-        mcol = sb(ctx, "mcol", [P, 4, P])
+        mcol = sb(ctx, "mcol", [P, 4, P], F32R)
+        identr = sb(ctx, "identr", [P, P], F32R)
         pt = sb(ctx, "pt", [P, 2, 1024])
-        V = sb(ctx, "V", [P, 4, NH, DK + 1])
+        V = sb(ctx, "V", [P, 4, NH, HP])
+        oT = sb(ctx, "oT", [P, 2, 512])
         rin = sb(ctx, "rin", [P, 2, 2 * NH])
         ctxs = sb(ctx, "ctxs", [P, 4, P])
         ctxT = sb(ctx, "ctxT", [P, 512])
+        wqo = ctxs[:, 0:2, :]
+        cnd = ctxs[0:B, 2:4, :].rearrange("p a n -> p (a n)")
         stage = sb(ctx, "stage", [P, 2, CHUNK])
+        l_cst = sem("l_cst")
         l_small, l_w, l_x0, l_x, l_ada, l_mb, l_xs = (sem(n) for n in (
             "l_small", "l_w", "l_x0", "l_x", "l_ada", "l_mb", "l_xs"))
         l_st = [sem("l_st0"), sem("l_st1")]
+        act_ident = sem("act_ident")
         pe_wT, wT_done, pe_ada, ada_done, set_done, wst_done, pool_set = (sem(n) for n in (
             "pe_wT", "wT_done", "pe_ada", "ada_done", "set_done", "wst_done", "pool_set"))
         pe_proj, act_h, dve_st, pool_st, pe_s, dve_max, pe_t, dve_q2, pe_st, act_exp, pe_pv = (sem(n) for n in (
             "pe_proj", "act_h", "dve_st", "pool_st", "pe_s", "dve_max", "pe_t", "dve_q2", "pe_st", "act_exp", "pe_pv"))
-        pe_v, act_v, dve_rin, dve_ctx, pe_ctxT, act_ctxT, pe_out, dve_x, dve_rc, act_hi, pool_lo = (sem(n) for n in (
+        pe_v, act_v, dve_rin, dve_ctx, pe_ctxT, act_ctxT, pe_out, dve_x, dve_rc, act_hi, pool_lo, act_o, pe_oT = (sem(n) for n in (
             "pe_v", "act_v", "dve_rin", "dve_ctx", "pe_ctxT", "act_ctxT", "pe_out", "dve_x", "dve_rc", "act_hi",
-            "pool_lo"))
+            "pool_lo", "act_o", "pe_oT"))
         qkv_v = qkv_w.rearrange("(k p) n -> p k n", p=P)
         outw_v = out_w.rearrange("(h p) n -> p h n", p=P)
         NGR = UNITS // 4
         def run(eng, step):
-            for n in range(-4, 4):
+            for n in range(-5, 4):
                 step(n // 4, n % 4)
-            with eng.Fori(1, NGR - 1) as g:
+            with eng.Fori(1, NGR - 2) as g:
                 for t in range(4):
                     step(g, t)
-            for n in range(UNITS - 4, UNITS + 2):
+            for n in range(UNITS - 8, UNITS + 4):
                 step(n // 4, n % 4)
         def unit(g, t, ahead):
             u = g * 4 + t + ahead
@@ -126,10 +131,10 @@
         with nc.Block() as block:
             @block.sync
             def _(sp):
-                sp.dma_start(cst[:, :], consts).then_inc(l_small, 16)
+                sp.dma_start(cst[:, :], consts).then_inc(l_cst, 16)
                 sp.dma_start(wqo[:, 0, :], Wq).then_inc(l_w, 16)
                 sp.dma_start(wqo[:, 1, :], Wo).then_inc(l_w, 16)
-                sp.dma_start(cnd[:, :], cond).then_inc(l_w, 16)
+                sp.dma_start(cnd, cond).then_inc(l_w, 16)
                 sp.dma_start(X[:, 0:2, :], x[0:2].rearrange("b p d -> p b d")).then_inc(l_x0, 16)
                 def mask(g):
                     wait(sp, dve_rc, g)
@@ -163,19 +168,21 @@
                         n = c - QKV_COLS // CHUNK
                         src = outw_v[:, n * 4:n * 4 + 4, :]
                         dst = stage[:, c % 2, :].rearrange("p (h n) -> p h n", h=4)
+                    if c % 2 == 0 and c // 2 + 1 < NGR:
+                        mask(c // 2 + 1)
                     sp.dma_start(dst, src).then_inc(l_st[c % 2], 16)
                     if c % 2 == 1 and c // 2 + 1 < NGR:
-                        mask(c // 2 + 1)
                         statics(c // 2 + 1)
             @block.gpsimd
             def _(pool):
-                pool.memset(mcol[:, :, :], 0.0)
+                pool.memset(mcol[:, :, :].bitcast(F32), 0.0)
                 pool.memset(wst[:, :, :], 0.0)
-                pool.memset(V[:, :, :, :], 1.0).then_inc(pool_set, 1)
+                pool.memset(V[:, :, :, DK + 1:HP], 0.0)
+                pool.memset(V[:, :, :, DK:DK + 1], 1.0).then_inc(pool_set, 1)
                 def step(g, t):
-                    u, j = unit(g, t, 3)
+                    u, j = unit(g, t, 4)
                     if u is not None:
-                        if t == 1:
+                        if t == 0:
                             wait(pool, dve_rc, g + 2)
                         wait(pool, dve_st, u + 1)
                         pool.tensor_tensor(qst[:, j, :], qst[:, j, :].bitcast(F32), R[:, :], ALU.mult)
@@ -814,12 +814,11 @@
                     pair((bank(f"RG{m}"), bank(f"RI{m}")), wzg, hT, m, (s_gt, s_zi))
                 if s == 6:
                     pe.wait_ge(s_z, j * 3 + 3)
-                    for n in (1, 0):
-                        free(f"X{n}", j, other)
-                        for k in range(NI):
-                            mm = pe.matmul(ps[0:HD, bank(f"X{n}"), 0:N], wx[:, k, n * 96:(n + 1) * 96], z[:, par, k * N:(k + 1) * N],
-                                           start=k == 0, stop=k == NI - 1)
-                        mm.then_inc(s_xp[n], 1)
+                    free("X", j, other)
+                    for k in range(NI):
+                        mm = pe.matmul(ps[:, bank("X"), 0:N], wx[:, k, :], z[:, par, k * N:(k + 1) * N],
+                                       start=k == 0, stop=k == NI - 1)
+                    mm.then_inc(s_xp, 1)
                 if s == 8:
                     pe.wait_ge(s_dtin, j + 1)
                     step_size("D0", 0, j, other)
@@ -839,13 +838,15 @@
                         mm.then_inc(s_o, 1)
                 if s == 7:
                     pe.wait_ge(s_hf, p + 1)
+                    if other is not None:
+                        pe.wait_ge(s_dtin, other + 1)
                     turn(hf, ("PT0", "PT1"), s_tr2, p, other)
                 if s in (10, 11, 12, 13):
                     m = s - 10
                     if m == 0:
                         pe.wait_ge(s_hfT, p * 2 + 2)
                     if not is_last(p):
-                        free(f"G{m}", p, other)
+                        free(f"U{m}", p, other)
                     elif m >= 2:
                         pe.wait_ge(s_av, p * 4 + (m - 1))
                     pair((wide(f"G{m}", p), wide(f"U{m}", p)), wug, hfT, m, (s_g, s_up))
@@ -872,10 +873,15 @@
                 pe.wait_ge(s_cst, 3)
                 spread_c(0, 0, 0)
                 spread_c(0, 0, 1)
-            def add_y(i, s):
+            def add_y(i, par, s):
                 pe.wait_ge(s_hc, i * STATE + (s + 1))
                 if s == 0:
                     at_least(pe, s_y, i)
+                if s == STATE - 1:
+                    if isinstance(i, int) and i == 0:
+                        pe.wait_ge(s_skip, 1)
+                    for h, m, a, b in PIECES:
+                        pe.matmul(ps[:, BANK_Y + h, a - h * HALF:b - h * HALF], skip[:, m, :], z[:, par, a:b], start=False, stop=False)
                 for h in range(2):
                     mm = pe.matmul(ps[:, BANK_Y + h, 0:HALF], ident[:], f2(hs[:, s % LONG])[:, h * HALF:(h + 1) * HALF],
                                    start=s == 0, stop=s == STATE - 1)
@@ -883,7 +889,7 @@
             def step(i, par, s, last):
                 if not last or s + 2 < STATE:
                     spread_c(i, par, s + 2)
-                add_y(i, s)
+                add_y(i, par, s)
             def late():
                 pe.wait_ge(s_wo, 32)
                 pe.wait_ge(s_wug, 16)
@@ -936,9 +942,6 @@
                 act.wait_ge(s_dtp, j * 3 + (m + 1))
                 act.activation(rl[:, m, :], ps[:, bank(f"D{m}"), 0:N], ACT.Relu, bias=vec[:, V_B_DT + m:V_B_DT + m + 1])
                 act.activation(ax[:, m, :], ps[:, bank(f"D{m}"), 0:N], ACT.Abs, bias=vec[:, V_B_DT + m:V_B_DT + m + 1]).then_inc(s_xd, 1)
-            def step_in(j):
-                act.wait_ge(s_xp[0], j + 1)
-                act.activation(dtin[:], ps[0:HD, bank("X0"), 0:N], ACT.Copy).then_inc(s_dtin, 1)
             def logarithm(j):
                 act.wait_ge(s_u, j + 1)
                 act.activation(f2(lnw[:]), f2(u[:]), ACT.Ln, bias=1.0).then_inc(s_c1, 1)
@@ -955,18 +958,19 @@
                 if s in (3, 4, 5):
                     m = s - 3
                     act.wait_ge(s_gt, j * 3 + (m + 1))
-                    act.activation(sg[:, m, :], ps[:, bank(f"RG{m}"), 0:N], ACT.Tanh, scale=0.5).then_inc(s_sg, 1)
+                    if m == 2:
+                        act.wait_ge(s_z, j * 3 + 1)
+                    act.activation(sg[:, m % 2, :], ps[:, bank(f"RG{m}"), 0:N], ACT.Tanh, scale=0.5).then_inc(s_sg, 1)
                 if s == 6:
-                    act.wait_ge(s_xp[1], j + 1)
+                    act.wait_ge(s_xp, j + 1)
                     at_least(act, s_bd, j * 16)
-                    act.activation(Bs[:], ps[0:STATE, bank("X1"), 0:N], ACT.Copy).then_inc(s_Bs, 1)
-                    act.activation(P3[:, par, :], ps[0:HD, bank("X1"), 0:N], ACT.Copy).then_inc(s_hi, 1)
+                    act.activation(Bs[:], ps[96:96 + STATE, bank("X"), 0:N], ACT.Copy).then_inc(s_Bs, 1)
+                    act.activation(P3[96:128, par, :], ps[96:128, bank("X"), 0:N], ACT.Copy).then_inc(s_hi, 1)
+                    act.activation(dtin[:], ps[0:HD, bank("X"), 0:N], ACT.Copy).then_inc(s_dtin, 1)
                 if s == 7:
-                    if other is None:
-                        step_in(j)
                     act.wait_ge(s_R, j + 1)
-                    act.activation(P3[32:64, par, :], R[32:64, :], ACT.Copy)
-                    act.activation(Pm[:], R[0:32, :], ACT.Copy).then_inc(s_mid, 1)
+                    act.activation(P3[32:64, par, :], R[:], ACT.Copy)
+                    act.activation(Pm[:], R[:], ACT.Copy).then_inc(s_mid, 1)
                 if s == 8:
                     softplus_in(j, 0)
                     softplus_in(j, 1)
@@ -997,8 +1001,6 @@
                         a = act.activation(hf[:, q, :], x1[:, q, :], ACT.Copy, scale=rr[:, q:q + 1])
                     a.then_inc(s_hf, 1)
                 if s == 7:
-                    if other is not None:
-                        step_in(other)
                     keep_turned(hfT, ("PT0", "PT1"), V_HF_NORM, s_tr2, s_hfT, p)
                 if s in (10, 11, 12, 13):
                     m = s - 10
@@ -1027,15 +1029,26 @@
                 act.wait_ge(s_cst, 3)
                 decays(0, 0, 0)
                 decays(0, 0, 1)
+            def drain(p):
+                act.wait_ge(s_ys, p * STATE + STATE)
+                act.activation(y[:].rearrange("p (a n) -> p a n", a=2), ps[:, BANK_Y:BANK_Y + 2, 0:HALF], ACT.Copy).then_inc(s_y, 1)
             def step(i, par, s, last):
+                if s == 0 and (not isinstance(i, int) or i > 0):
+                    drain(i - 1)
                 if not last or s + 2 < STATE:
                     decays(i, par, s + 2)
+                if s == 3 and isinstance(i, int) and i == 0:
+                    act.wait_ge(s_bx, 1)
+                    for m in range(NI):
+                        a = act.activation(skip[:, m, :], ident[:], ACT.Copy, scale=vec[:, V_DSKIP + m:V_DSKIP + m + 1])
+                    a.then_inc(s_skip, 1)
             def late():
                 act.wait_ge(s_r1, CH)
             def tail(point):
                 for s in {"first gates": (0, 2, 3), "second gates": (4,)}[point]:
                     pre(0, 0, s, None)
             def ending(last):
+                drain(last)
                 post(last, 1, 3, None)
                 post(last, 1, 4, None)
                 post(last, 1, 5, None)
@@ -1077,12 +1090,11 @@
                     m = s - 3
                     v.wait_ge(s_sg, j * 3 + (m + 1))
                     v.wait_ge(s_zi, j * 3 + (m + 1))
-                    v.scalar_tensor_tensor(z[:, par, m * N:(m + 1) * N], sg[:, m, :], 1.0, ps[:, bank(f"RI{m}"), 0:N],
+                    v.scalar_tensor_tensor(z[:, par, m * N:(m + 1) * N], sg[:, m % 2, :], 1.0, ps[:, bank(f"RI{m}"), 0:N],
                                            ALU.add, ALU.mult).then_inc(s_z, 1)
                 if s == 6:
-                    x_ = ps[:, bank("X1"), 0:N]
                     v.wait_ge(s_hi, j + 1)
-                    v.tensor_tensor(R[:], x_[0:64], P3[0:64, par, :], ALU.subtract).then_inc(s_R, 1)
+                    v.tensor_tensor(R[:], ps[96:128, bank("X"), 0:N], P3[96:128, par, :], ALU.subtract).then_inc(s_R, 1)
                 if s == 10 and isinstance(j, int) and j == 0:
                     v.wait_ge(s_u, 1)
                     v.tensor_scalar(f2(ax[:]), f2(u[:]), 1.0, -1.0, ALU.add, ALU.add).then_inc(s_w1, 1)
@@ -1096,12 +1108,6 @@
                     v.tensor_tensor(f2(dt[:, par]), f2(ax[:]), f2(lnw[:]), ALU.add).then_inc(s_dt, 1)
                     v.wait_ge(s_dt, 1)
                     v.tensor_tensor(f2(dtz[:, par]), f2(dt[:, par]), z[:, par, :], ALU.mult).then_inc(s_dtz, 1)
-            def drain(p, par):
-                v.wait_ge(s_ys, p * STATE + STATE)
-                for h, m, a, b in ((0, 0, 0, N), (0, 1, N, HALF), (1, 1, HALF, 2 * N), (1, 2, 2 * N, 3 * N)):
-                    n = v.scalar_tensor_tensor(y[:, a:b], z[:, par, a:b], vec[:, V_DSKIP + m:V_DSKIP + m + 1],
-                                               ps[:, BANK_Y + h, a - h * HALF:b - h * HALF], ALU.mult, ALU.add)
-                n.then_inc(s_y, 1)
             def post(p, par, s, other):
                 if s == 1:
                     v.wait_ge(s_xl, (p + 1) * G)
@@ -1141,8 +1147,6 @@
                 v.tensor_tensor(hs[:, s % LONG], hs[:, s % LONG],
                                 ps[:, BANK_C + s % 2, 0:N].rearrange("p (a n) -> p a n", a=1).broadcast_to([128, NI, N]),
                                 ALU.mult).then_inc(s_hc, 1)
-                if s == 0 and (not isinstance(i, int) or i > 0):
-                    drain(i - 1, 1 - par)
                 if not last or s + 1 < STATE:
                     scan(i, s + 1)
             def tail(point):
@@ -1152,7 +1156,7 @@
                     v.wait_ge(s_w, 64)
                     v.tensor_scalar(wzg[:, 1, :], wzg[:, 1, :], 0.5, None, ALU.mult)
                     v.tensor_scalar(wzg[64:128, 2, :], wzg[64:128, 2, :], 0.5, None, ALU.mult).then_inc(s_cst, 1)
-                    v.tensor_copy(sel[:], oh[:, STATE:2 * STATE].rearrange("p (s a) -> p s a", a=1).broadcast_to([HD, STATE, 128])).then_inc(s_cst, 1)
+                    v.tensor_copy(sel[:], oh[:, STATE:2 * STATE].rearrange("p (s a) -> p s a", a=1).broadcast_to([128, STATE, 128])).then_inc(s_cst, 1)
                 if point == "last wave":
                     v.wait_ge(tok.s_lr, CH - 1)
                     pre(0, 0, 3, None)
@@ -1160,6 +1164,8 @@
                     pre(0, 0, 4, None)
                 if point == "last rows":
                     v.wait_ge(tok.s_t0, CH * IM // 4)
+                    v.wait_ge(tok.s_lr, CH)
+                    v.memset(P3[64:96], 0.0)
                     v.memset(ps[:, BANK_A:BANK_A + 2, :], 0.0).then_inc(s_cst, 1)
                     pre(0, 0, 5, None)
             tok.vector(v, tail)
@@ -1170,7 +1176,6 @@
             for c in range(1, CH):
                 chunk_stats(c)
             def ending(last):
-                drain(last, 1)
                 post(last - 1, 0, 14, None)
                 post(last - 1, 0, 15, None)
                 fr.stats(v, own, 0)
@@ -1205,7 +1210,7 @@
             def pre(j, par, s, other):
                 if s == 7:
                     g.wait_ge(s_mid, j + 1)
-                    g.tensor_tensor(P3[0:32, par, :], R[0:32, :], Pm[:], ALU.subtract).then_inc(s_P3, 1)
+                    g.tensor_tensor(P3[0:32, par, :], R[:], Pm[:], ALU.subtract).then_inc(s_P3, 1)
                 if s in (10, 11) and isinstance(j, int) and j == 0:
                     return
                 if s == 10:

········

PROBLEM — Word for word, please print every line from the beginning of the records to the line bearing "pool_lo = (sem(n)", counting both ends and stopping there.

OUTPUT FOR THIS TASK —
-        mcol = sb(ctx, "mcol", [P, 4, P])
+        mcol = sb(ctx, "mcol", [P, 4, P], F32R)
+        identr = sb(ctx, "identr", [P, P], F32R)
         pt = sb(ctx, "pt", [P, 2, 1024])
-        V = sb(ctx, "V", [P, 4, NH, DK + 1])
+        V = sb(ctx, "V", [P, 4, NH, HP])
+        oT = sb(ctx, "oT", [P, 2, 512])
         rin = sb(ctx, "rin", [P, 2, 2 * NH])
         ctxs = sb(ctx, "ctxs", [P, 4, P])
         ctxT = sb(ctx, "ctxT", [P, 512])
+        wqo = ctxs[:, 0:2, :]
+        cnd = ctxs[0:B, 2:4, :].rearrange("p a n -> p (a n)")
         stage = sb(ctx, "stage", [P, 2, CHUNK])
+        l_cst = sem("l_cst")
         l_small, l_w, l_x0, l_x, l_ada, l_mb, l_xs = (sem(n) for n in (
             "l_small", "l_w", "l_x0", "l_x", "l_ada", "l_mb", "l_xs"))
         l_st = [sem("l_st0"), sem("l_st1")]
+        act_ident = sem("act_ident")
         pe_wT, wT_done, pe_ada, ada_done, set_done, wst_done, pool_set = (sem(n) for n in (
             "pe_wT", "wT_done", "pe_ada", "ada_done", "set_done", "wst_done", "pool_set"))
         pe_proj, act_h, dve_st, pool_st, pe_s, dve_max, pe_t, dve_q2, pe_st, act_exp, pe_pv = (sem(n) for n in (
             "pe_proj", "act_h", "dve_st", "pool_st", "pe_s", "dve_max", "pe_t", "dve_q2", "pe_st", "act_exp", "pe_pv"))
-        pe_v, act_v, dve_rin, dve_ctx, pe_ctxT, act_ctxT, pe_out, dve_x, dve_rc, act_hi, pool_lo = (sem(n) for n in (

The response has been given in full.